When we begin to work through a client’s trauma history, shame can sometimes bring the therapeutic process to a standstill.

So, how do we help clients begin to unpack deep layers of shame without halting their progress?

In the clip below, Bessel van der Kolk, MD gets into a parts approach for working with trauma-induced shame (and explains how shame can be adaptive).

Click here for full transcript
Shame is always about, “This must have happened to me because I’m a bad person.

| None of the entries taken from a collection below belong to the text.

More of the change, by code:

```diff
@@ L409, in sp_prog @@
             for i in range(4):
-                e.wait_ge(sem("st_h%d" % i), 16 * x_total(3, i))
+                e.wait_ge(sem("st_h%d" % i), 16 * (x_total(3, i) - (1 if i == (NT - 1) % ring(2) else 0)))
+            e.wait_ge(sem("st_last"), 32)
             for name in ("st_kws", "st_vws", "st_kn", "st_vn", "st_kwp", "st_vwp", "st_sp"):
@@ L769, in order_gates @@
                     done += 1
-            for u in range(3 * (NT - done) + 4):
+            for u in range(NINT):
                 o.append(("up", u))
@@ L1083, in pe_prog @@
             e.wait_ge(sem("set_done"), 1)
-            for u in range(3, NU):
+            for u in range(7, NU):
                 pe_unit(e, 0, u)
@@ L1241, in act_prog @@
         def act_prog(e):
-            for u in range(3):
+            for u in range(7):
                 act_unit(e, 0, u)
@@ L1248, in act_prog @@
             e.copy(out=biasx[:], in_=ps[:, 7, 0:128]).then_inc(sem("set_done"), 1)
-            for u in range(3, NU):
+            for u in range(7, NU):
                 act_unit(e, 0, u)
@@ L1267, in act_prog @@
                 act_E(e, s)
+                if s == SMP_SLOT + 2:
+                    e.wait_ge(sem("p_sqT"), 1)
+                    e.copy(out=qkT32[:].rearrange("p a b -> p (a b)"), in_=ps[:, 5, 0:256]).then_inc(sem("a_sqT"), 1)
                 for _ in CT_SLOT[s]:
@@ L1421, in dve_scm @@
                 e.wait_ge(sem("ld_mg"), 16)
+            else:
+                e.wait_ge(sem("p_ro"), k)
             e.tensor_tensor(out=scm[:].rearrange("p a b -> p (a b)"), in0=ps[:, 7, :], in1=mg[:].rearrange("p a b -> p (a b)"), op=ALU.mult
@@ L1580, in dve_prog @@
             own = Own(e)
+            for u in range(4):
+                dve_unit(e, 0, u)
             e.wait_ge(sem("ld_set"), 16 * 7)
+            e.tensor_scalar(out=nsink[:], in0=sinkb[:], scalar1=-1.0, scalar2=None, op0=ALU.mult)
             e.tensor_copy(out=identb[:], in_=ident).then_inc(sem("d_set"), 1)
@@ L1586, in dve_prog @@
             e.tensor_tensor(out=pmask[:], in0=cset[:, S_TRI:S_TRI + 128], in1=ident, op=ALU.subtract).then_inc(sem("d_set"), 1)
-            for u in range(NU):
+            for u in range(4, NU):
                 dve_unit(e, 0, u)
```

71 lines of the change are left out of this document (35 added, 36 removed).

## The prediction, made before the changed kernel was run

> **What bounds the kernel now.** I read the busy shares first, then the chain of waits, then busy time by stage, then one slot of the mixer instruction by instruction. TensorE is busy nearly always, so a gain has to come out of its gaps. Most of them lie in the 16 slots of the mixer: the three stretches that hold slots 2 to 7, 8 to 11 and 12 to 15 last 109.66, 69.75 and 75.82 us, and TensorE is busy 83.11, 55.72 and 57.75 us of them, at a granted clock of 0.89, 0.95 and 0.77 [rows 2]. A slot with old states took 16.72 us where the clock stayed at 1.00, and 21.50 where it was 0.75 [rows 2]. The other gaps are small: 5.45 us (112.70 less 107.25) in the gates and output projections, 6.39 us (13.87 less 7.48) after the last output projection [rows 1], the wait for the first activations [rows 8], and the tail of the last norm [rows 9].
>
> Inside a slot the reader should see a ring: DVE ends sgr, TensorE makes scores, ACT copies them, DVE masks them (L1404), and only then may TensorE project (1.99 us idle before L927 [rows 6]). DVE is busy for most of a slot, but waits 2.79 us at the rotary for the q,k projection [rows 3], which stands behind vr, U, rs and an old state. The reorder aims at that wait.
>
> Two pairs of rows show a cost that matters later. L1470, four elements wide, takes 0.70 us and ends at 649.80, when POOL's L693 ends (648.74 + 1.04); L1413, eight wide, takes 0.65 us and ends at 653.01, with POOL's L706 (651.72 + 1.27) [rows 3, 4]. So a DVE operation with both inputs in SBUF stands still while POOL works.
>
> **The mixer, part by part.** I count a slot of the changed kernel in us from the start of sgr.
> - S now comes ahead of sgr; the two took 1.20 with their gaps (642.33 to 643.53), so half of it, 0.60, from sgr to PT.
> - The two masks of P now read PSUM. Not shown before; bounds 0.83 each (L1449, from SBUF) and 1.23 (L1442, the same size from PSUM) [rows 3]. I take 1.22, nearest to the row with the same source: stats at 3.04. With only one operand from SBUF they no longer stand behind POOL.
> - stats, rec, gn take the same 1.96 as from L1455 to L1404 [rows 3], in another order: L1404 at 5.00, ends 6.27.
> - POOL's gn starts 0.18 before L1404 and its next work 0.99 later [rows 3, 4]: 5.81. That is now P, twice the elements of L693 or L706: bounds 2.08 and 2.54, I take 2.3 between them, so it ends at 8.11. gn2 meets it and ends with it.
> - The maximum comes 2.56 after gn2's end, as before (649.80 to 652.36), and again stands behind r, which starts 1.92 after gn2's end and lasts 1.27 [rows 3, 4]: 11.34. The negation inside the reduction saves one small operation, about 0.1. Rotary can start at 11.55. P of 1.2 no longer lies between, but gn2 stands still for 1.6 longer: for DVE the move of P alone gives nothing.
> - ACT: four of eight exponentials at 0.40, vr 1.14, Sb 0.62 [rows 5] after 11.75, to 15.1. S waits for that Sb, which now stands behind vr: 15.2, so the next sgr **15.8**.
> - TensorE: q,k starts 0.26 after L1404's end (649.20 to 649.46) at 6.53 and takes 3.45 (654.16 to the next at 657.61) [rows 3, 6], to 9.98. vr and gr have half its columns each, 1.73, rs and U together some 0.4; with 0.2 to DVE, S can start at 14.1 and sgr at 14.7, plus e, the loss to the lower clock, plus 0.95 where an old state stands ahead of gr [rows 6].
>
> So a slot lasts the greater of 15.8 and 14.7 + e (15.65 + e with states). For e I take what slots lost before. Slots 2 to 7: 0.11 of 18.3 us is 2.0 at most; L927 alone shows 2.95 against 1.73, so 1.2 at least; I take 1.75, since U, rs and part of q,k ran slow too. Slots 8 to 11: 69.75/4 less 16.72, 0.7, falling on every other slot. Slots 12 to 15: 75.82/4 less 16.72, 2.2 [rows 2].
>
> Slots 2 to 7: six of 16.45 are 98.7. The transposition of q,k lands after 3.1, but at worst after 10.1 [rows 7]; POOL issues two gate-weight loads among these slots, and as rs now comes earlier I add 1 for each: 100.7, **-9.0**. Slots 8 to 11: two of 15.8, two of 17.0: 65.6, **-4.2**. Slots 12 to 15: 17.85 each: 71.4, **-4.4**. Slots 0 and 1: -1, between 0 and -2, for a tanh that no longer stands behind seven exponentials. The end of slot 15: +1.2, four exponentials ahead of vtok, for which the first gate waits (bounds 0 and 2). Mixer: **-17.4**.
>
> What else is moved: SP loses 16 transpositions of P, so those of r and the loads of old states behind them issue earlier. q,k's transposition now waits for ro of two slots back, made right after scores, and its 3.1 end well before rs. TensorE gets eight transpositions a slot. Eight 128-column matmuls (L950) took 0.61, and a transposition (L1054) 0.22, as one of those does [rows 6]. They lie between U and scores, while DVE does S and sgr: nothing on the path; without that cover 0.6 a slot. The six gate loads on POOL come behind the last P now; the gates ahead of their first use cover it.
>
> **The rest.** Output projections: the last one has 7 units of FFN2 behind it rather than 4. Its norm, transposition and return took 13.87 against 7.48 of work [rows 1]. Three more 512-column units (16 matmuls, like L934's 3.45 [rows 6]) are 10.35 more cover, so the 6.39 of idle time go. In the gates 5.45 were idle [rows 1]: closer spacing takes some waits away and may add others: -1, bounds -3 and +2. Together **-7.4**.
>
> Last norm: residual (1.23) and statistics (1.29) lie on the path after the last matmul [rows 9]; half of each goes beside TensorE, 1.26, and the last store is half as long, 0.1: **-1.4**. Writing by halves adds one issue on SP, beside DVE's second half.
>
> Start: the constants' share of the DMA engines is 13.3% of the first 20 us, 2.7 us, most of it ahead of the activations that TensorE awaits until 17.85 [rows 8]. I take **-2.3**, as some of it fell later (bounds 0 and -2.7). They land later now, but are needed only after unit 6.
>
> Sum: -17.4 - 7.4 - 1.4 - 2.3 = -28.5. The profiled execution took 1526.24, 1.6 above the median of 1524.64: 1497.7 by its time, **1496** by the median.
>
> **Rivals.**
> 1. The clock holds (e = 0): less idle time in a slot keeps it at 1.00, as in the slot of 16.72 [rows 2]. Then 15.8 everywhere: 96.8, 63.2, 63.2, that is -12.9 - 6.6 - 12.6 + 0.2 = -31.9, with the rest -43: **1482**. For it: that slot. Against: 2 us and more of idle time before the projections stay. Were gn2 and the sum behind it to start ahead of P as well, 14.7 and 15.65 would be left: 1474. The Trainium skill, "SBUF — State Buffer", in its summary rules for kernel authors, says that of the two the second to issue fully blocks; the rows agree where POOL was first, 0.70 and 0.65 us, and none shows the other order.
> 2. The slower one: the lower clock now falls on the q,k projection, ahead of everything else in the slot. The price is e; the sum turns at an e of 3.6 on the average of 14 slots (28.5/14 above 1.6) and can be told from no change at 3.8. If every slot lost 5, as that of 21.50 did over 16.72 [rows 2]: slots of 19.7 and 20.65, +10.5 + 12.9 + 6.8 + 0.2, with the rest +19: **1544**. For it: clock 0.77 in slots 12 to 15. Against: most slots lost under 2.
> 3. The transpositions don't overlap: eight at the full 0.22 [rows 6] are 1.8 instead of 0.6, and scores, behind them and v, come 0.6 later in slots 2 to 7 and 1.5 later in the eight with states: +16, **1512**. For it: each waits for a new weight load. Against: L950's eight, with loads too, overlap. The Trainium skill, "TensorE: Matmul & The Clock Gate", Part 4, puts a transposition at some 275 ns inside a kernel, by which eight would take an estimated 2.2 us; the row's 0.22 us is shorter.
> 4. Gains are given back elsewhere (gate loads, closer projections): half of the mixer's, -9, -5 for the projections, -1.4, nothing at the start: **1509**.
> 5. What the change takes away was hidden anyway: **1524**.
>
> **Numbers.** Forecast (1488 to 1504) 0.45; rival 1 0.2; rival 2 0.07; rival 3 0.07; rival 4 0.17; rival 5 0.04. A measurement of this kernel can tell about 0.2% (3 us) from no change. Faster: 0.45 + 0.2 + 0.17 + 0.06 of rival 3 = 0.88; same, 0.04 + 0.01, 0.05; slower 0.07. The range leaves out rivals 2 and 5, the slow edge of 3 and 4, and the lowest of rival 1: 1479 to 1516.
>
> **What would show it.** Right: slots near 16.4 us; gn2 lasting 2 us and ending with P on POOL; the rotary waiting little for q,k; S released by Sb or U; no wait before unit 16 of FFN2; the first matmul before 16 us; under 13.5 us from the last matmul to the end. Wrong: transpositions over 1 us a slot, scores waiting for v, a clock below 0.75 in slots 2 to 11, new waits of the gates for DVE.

If I was a good person, people wouldn’t have done this to me.” That’s one aspect of it. It is a huge part, a huge part of the therapy with talking to these people is a deep sense of shame and self-blame. What’s also interesting is, a little side note, is a piece of research and very few people know. Ann Burgess, who actually started this whole trauma field even before Judy Herman and I did, did a study of rape survivors and found that rape survivors who blamed themselves, had a better outcome than rape survivors who didn’t blame themselves. This self-blame and this self-shame has a certain survival capacity and that means that if I behave myself differently, this won’t happen to me. This really creates a new part. It creates a part, “I will never let anybody mess with me again, but deep down I feel deeply ashamed of myself.”
That’s very much we always part of what we oversee in the therapy. That’s why we always need to deal with people in parts. When people come across as very tough, you know that they are very scared of being in touch with this shameful compliance, weak part of themselves. You honor their tough parts, you go with it, and then you go, “How would that tough part take care of that little part? That shame part?” But the shame is almost, invariably, it’s a part people develop in order to protect themselves from future harm. “If I don’t do this anymore, it was my fault because I was too,” something or another. “I won’t do that anymore. And then it won’t happen to me again.” It’s an important defensive piece, but the post-traumatic piece of it, well, this is a very reasonable adaptation. You exile that shame piece of yourself and that becomes what therapy’s all about is to really meet the exiled. The parts of you that you feel too ashamed of.
And too, as I said before, this is really about going back to the original insult, the original situation that made that part that you feel so ashamed off, develop inside of yourself.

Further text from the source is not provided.